How predictable is evolution?
If life was allowed to re-evolve on an identical earth, would we still see flowering plants, birds, and humans? Steven J Gould famously argued that chance (historical contingency) is so important in evolution that “replaying the tape of life” would result in an earth with life that is entirely alien to us. Indeed, it seems unlikely that the Age of Mammals could have happened without a chance asteroid wiping out the non-avian dinosaurs.
However, evolution is not driven by chance alone. Similar selective pressures have continued to produce similar forms. Dolphins, ichthyosaurs, and tuna all sport a fusiform body plan despite being distantly related –a phenomenon known as convergent evolution. Cases of convergent evolution act as “natural replay experiments” that allow us to study the predictability of evolution more closely.
Using cases of convergent evolution in cheilostome bryozoans, NOBLE will investigate how the origination of novelties, the adaptive landscape, and developmental biases impact evolutionary predictability.
Research questions
1a: Is the evolution of novelties predictable?
1b: Does increased specialization reduce the probability of trait loss?
2: Is phenotypic convergence explained by the adaptive landscape or chance?
3: Does trait integration constrain evolution?
Methodology
Like soldiers in ant colonies, avicularia in bryozoan colonies are individuals that are specialized for (presumably) defense. Avicularia have evolved independently in multiple bryozoan groups (a clear case of convergence) and show a wide variety of morphologies.
Using data from the literature, we will reconstruct ancestral states to determine how many times avicularia have evolved, and then calculate whether other traits (like the presence of alternate defensive structures) can predict those originations (Q.1a). This data will also allow us to determine how often avicularia have been lost, and whether more specialized avicularia are less likely to be lost (Q.1b)
To investigate the role of the adaptive landscape in convergent evolution, we will use machine learning and geometric morphometrics to generate avicularium morphospace. Then biomechanical modelling will be used to create a suite of plausible adaptive landscapes.
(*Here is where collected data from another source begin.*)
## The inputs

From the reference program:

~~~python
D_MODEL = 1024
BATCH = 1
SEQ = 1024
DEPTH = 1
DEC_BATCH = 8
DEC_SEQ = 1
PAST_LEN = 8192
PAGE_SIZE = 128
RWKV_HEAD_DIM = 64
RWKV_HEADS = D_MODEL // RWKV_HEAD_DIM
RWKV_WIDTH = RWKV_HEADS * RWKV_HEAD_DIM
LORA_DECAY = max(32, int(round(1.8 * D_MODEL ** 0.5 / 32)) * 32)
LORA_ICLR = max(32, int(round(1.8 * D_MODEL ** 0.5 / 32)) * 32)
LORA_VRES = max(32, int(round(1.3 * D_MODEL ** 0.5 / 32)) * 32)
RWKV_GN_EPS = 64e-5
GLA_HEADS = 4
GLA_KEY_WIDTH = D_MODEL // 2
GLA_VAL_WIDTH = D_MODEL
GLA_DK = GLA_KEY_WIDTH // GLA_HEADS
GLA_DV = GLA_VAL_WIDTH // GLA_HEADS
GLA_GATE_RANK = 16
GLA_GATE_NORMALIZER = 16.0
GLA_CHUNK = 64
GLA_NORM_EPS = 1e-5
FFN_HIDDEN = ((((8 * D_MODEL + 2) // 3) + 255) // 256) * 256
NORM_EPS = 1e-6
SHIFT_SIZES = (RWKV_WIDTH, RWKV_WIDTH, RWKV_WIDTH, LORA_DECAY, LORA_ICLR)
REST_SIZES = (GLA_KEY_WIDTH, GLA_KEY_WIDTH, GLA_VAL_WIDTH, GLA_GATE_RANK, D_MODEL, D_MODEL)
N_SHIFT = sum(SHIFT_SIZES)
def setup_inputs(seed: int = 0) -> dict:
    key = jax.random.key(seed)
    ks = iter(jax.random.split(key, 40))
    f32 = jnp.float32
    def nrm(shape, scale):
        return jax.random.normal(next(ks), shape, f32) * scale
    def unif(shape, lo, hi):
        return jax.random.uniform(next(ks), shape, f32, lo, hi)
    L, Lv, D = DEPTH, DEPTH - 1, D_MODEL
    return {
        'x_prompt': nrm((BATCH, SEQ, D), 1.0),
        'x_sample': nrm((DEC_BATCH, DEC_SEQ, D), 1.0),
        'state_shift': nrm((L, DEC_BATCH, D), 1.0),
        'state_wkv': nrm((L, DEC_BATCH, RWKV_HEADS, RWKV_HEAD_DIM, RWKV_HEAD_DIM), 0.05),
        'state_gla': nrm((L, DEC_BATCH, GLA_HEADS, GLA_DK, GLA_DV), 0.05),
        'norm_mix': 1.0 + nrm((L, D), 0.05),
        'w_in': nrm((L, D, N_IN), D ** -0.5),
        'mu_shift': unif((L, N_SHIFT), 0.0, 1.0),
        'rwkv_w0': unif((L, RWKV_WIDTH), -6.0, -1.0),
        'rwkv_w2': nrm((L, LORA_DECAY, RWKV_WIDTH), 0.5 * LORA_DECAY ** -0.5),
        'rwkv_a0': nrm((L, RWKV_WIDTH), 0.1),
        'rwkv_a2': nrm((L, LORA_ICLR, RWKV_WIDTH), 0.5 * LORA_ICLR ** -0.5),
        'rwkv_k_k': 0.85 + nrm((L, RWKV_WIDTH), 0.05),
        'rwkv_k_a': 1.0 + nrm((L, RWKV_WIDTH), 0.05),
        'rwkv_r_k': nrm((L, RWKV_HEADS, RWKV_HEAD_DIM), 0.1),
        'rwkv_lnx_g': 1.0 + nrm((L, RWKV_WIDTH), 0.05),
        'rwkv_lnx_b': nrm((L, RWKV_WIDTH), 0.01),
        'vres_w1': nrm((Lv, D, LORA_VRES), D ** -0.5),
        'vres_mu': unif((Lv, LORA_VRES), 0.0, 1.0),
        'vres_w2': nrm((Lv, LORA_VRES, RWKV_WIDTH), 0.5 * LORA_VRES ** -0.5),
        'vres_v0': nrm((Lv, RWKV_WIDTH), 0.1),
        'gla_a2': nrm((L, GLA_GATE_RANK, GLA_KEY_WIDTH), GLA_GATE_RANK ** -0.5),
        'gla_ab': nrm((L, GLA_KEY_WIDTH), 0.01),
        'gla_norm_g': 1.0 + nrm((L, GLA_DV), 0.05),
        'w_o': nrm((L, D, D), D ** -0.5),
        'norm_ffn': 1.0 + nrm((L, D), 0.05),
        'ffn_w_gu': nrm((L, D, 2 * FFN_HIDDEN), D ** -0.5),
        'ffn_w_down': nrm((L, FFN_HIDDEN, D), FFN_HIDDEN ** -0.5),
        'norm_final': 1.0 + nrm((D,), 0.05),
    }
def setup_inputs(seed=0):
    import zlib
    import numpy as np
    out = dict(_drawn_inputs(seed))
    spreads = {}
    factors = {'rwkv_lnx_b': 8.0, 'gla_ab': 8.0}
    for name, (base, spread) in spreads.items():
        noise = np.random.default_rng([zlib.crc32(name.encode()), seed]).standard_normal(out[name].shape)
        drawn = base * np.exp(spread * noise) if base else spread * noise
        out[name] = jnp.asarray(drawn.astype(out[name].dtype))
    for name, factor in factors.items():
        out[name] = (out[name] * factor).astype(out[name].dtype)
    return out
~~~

Finally we will simulate evolution within the morphospace to determine whether chance (represented by Brownian motion) or the adaptive landscape (represented by biased random walks and Ornstein–Uhlenbeck) best explains the degree of phenotypic convergence between bryozoan groups (Q.2)
The last part of this project uses New Zealand fossil bryozoans at the NHM to explore developmental biases. We will quantify trends in in avicularium shape between ancestor-descent pairs 5 different levels of trait integration and phylogenetic relatedness. This will reveal whether trait integration influences evolutionary change, and whether this relationship is consistent between convergent traits (Q.3).